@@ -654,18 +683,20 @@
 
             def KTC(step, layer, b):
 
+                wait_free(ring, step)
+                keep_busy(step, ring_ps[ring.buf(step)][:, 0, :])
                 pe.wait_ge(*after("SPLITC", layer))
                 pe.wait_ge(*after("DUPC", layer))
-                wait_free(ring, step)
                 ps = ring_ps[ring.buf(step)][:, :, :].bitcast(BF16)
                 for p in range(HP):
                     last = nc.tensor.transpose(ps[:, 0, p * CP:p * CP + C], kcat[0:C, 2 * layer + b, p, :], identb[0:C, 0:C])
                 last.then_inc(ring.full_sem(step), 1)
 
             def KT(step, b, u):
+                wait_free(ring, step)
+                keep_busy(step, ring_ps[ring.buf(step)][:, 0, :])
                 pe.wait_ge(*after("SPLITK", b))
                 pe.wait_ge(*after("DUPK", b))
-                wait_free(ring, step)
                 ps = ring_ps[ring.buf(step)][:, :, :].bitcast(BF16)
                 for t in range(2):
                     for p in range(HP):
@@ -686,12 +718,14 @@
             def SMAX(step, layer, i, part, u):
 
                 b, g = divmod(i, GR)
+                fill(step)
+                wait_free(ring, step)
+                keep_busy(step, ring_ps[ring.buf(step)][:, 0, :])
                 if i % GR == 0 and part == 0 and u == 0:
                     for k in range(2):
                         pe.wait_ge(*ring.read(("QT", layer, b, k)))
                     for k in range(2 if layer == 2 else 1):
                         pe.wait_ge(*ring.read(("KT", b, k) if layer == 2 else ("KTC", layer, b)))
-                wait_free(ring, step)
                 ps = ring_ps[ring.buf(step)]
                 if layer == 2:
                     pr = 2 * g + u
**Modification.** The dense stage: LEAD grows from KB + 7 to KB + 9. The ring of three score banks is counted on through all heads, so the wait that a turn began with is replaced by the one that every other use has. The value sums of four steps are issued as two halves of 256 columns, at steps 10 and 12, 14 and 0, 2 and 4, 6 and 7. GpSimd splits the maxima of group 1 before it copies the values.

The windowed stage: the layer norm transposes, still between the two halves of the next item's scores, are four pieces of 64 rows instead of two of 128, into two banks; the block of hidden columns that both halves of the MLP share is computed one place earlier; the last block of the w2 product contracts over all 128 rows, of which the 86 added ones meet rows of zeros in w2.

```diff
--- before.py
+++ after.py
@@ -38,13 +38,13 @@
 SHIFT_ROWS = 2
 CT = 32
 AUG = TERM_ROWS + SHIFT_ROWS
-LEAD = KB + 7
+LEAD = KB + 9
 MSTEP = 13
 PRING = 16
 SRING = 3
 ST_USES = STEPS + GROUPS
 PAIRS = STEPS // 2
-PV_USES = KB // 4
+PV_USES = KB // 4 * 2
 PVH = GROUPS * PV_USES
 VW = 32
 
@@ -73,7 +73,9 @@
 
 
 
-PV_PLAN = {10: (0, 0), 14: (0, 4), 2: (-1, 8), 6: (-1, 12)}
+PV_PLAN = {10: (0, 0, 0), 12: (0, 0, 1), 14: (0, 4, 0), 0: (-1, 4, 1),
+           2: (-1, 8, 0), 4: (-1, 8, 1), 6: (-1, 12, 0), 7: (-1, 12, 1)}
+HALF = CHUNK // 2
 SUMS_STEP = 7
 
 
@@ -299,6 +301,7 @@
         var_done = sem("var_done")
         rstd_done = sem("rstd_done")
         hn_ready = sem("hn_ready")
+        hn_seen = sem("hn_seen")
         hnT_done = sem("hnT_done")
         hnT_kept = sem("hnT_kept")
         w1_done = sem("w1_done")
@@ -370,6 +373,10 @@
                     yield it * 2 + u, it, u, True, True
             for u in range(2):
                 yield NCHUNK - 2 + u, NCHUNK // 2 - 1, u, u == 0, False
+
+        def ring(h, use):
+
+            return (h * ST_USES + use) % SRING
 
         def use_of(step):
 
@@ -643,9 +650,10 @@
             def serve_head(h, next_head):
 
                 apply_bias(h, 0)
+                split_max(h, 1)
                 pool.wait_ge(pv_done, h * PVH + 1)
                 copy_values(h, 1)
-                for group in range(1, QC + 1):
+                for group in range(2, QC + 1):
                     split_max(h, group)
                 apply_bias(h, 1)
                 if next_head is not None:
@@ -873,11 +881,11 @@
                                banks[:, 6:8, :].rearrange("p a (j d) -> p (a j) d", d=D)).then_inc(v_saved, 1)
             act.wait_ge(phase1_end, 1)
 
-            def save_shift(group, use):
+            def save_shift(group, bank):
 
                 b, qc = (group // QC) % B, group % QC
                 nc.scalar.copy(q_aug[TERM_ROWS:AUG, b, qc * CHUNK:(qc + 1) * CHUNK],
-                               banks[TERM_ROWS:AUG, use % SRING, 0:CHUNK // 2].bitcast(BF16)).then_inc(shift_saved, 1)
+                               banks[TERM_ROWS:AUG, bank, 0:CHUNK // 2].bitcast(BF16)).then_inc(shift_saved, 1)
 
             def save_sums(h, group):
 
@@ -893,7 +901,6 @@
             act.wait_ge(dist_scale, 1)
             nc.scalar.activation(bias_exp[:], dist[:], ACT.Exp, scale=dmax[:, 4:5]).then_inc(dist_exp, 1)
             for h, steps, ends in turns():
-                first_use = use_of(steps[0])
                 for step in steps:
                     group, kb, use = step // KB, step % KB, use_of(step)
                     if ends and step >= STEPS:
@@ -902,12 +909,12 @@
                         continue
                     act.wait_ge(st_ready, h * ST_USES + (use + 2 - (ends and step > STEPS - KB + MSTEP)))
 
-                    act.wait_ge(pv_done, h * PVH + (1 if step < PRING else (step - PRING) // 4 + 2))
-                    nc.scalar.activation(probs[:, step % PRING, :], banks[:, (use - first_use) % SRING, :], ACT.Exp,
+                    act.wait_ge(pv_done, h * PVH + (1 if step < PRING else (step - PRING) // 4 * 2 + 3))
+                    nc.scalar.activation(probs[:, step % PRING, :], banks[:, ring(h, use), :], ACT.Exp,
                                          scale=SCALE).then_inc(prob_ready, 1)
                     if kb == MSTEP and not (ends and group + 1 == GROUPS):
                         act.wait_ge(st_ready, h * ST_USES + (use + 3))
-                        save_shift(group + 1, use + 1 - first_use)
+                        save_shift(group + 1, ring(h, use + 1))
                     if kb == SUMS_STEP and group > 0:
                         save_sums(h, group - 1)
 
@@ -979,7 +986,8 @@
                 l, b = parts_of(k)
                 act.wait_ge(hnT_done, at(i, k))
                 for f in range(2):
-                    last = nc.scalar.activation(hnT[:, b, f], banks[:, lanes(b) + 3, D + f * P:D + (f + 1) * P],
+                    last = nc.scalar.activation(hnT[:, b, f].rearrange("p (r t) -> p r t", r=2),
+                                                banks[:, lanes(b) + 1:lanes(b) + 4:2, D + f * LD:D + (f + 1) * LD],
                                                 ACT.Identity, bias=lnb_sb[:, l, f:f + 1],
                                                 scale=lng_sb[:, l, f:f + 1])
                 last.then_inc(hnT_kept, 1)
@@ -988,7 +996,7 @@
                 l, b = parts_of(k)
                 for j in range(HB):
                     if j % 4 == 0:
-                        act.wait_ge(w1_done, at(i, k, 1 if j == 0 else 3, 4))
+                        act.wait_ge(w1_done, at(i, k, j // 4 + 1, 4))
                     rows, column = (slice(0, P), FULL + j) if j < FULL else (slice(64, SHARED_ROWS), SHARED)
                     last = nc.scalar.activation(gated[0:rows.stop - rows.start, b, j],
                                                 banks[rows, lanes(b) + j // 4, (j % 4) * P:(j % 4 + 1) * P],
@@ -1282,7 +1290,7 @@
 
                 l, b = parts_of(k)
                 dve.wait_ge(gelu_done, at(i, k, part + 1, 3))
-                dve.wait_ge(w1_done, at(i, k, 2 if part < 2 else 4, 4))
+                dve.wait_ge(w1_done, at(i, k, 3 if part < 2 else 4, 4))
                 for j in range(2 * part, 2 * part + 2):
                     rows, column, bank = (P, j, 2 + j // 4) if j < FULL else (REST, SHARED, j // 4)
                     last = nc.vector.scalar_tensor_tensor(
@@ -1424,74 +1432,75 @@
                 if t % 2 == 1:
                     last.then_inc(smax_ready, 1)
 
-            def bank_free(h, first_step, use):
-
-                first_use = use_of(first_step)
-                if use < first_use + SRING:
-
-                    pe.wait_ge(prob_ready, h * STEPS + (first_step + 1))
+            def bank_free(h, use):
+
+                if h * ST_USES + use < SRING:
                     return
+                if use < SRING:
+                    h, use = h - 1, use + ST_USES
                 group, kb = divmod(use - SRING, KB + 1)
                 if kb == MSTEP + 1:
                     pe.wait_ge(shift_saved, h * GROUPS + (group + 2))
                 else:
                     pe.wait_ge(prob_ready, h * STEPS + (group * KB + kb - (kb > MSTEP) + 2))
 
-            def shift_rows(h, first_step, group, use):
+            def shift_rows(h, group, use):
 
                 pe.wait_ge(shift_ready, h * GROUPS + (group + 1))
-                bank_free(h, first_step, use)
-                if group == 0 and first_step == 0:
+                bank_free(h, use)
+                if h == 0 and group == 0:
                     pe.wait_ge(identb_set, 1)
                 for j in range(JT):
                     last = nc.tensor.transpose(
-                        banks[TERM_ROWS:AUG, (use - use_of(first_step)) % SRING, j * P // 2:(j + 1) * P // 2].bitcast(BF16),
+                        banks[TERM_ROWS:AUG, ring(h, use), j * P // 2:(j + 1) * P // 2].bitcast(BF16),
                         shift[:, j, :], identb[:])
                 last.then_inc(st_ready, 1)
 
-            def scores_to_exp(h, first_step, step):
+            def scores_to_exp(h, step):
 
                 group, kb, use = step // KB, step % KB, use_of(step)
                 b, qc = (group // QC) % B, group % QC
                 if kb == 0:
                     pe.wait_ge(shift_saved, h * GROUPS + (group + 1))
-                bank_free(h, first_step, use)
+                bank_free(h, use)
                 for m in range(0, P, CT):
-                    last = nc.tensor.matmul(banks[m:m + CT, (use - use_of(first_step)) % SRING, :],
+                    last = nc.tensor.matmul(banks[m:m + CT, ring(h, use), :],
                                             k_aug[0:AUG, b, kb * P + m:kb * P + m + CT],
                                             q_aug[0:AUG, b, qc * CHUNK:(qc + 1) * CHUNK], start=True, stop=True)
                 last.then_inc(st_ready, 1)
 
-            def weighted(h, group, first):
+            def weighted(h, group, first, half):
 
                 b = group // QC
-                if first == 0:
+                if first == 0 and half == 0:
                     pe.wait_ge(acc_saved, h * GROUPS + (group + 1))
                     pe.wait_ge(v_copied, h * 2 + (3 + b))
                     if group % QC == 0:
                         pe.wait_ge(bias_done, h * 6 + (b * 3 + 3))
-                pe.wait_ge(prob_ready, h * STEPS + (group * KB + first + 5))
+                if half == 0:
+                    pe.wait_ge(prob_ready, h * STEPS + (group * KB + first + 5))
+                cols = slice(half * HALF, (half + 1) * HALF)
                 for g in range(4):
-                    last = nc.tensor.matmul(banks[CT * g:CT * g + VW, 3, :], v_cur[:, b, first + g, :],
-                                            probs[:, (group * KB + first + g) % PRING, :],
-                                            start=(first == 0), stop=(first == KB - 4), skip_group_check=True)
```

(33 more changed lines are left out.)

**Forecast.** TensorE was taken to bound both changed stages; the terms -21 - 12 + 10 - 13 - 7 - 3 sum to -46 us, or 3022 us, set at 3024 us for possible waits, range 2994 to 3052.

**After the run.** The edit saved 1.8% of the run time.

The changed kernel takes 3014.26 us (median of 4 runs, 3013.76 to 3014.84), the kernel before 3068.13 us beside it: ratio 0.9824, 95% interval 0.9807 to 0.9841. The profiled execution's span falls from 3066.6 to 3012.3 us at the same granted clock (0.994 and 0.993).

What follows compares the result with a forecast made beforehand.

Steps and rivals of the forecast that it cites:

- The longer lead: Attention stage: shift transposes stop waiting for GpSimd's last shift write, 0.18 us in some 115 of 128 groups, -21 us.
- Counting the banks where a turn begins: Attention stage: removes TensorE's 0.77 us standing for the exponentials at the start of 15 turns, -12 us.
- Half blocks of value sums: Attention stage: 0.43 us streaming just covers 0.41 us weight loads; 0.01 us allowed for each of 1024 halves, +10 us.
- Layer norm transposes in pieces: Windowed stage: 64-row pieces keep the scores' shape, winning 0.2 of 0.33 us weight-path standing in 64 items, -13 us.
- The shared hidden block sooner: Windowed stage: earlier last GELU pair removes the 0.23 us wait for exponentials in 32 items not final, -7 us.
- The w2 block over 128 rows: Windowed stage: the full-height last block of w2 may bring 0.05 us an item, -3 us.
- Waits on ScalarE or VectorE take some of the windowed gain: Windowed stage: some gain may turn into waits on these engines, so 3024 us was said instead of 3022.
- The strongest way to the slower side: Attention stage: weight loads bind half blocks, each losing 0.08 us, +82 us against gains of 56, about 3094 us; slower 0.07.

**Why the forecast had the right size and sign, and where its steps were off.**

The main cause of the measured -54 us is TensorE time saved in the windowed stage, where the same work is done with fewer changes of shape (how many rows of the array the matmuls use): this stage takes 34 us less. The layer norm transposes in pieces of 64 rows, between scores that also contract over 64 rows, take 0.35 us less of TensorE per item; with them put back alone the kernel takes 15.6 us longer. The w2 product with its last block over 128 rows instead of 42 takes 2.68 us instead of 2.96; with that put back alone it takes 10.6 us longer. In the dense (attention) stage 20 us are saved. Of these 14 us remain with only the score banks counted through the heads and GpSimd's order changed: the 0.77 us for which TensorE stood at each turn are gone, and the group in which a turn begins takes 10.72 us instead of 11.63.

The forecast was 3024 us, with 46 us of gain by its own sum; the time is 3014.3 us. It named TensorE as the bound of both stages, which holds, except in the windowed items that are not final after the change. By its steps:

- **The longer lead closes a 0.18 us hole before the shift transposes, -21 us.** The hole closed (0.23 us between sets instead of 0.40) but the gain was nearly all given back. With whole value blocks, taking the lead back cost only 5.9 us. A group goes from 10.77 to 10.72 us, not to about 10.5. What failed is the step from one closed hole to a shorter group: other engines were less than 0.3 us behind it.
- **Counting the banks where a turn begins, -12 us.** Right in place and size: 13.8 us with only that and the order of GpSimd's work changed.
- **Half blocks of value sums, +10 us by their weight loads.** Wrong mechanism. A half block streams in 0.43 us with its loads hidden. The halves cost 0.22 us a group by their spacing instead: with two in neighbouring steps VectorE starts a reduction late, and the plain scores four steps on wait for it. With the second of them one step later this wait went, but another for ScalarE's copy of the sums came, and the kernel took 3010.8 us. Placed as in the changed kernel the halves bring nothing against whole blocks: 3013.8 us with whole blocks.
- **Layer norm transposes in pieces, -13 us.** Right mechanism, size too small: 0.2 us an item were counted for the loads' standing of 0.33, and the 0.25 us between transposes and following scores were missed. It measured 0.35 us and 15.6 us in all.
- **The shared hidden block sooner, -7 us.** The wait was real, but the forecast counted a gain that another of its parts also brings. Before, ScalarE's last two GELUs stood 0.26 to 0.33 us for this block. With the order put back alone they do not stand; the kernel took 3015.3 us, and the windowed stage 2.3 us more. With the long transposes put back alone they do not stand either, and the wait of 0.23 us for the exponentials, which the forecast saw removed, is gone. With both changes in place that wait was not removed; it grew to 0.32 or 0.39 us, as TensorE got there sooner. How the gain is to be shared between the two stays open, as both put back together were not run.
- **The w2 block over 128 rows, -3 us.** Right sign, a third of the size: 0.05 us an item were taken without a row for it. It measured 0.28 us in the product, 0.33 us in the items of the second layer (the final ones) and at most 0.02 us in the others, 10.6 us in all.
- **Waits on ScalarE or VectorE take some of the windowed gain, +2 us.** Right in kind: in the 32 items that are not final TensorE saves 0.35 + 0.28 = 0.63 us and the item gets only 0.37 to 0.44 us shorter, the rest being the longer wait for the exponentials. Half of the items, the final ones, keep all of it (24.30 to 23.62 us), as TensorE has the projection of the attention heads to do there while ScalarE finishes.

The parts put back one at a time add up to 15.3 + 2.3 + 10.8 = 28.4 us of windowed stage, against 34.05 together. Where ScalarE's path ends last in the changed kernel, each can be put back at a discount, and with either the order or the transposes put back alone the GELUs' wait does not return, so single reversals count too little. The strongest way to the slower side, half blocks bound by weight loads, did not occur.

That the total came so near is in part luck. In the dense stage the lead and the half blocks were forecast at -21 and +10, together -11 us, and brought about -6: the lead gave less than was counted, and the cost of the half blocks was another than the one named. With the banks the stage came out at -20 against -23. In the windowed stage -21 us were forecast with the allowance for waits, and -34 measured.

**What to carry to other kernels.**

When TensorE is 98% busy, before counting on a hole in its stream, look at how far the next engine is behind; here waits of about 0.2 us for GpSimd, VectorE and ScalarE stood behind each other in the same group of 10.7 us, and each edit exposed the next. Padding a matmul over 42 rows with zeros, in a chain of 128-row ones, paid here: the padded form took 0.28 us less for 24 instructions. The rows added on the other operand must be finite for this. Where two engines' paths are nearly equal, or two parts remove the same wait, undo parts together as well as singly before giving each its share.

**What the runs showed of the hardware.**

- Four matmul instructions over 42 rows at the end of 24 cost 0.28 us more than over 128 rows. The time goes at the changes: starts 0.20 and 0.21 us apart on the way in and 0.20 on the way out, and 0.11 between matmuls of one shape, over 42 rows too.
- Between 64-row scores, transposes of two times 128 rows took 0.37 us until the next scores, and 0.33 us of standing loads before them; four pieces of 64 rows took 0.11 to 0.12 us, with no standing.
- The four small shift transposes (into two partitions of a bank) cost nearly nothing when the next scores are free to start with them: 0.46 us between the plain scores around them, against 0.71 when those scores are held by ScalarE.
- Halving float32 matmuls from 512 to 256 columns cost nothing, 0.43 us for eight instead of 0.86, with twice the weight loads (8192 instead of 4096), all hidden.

What the exercise asks:
Extract from the listing above the lines between the line containing "- Four matmul" and the line containing "- Between 64-row", keeping both of those lines. Output nothing else.

Task result:
- Four matmul instructions over 42 rows at the end of 24 cost 0.28 us more than over 128 rows. The time goes at the changes: starts 0.20 and 0.21 us apart on the way in and 0.20 on the way out, and 0.11 between matmuls of one shape, over 42 rows too.
- Between 64-row scores, transposes of two times 128 rows took 0.37 us until the next scores, and 0.33 us of standing loads before them; four pieces of 64 rows took 0.11 to 0.12 us, with no standing.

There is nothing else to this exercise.